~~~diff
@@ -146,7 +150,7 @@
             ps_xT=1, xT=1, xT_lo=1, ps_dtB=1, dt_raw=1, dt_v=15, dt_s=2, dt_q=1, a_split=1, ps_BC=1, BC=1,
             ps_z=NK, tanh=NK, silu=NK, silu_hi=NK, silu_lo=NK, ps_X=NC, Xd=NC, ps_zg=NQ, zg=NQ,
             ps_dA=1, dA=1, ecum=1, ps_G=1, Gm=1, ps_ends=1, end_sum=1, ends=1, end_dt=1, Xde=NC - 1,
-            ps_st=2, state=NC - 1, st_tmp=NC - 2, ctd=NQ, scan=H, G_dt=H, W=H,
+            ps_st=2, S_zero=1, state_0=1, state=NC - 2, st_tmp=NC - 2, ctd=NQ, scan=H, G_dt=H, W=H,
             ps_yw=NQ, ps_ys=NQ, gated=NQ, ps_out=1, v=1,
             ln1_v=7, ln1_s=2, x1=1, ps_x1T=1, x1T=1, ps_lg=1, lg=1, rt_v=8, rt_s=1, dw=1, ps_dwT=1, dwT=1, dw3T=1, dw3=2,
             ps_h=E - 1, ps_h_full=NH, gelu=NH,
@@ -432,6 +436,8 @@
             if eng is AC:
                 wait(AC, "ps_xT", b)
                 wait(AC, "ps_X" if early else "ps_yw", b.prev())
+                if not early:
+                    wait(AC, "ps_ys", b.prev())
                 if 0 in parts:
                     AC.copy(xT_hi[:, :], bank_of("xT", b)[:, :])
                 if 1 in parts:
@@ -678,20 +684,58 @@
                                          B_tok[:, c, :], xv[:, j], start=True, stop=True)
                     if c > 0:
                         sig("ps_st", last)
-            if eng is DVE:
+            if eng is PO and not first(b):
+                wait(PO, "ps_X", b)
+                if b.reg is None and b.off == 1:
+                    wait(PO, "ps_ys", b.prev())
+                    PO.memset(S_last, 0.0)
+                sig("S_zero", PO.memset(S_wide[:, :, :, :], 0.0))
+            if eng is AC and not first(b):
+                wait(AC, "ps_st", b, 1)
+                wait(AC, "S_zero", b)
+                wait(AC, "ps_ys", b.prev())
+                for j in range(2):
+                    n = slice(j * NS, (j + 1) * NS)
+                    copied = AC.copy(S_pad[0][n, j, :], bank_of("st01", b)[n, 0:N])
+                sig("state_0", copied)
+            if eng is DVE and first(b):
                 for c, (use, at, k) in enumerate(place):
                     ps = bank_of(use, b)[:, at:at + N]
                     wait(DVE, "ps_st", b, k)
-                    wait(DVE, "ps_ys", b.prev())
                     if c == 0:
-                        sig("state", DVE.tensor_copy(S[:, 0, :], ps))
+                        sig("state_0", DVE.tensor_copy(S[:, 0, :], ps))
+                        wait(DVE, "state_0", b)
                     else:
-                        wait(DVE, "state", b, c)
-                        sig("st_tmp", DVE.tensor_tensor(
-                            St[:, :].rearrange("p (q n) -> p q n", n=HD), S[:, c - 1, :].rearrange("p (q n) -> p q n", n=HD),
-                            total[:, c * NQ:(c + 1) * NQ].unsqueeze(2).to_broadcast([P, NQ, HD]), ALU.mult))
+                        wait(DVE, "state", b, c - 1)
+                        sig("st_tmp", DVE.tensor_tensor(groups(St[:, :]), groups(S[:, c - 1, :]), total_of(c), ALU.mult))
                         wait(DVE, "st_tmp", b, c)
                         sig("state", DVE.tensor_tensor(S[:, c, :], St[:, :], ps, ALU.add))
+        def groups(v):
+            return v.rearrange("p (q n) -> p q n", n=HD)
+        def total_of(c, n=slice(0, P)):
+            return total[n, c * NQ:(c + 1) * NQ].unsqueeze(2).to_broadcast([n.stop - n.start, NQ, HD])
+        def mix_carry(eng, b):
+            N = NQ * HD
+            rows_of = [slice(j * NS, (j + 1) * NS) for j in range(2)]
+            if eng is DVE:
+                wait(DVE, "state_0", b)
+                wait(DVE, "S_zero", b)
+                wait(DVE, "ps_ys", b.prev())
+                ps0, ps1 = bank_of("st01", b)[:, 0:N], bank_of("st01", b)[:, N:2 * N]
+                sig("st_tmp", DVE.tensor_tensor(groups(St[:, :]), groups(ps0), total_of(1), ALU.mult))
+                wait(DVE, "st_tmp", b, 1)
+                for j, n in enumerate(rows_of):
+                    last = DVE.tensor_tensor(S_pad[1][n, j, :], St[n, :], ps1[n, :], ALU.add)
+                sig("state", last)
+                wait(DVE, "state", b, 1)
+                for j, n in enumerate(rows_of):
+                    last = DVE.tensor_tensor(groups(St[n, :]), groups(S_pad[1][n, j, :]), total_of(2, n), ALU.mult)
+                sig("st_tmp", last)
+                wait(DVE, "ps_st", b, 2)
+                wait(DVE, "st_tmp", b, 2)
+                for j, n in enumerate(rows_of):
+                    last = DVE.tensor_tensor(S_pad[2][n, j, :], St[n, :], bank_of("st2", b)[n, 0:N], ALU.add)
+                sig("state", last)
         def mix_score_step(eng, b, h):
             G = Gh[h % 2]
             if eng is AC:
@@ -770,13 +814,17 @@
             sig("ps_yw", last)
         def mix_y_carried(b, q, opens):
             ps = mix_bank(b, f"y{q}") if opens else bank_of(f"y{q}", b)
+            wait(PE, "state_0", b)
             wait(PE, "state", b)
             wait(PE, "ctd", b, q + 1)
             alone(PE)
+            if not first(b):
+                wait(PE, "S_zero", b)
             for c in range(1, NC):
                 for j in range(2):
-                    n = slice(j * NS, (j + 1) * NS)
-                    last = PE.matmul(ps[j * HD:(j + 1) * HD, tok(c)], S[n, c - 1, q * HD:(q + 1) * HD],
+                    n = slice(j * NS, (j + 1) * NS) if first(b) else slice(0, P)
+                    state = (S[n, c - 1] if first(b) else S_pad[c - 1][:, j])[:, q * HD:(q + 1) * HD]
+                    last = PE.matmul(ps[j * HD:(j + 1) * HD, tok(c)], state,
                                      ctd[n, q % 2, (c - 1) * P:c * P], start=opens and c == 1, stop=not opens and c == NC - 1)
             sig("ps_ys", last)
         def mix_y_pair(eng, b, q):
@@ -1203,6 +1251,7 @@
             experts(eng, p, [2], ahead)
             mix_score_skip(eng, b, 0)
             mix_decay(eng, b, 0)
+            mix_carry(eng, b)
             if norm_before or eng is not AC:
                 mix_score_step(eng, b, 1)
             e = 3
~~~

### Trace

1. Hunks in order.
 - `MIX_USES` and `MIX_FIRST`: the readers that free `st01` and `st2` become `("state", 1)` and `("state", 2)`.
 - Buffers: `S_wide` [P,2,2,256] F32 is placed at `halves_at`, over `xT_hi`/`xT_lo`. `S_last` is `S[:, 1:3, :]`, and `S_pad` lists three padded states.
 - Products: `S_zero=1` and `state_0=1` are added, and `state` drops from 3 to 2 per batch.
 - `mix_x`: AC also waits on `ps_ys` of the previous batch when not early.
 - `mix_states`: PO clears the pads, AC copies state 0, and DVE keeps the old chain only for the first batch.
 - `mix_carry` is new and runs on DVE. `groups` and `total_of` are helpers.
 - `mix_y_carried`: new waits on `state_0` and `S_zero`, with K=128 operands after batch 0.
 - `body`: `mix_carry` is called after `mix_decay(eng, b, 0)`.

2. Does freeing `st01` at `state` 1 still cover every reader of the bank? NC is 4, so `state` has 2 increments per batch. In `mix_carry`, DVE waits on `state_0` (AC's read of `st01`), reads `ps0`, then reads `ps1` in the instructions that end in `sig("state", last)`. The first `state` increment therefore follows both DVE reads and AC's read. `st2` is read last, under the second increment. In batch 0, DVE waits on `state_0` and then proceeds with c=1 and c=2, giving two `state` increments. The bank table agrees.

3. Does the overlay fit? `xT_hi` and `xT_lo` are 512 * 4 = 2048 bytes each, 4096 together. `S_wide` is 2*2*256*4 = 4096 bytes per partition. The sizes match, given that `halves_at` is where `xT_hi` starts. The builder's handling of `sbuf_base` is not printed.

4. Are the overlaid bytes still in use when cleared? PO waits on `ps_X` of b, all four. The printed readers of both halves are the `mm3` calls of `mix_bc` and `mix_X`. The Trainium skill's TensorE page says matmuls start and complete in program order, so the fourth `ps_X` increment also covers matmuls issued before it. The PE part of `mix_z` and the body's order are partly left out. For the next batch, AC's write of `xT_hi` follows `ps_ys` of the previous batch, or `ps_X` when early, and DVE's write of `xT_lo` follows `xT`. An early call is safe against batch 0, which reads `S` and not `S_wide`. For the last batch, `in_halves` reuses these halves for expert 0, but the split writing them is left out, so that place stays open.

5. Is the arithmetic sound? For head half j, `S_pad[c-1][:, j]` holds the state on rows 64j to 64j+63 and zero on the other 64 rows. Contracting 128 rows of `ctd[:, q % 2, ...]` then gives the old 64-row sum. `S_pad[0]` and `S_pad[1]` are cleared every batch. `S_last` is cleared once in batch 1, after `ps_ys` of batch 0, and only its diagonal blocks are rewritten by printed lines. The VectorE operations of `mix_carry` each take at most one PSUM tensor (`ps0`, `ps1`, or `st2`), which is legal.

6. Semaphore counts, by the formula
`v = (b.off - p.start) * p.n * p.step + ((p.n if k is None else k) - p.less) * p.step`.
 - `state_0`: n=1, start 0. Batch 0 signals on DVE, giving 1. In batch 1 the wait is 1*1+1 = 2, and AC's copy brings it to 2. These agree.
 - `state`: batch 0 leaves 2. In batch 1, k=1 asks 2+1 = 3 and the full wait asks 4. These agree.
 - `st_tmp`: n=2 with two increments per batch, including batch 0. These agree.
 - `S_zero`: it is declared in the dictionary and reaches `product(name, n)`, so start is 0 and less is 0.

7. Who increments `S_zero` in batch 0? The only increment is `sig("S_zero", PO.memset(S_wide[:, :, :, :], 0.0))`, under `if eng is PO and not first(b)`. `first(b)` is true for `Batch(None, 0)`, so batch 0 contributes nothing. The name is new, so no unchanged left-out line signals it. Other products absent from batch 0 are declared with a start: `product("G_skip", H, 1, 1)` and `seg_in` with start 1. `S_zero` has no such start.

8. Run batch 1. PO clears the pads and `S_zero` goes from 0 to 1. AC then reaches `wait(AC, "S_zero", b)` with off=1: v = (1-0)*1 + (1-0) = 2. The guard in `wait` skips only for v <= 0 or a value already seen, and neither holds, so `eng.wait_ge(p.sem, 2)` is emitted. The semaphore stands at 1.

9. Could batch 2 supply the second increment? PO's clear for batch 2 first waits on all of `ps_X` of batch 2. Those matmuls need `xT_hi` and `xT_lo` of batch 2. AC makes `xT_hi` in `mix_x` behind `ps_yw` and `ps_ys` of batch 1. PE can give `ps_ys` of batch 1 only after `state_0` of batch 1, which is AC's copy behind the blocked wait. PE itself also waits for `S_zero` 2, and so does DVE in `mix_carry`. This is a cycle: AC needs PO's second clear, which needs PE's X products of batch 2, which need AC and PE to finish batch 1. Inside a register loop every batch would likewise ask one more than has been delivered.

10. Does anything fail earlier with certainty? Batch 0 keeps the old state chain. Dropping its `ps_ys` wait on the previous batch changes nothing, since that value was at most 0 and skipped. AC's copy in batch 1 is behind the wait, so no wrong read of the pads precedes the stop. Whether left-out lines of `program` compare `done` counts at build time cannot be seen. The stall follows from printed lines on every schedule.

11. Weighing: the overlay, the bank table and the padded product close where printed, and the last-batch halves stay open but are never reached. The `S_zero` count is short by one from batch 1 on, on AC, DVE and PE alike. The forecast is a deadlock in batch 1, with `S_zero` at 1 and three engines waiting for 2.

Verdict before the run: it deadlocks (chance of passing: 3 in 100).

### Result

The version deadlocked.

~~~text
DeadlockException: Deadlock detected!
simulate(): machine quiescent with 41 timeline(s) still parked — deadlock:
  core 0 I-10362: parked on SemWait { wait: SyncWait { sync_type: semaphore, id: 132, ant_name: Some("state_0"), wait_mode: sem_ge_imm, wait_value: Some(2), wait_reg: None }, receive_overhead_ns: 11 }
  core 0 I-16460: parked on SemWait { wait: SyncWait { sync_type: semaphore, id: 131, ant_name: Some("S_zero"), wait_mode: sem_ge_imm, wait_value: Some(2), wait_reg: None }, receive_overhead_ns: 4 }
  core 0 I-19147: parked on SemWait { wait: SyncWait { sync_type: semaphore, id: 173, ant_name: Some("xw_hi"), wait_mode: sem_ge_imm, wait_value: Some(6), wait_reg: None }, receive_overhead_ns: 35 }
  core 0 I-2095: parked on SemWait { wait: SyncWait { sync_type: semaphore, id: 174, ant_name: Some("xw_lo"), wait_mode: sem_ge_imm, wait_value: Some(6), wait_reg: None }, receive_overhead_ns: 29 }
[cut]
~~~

----

Scan the records above for the word "overlay" and return every line where it occurs.

Task result.
3. Does the overlay fit? `xT_hi` and `xT_lo` are 512 * 4 = 2048 bytes each, 4096 together. `S_wide` is 2*2*256*4 = 4096 bytes per partition. The sizes match, given that `halves_at` is where `xT_hi` starts. The builder's handling of `sbuf_base` is not printed.
11. Weighing: the overlay, the bank table and the padded product close where printed, and the last-batch halves stay open but are never reached. The `S_zero` count is short by one from batch 1 on, on AC, DVE and PE alike. The forecast is a deadlock in batch 1, with `S_zero` at 1 and three engines waiting for 2.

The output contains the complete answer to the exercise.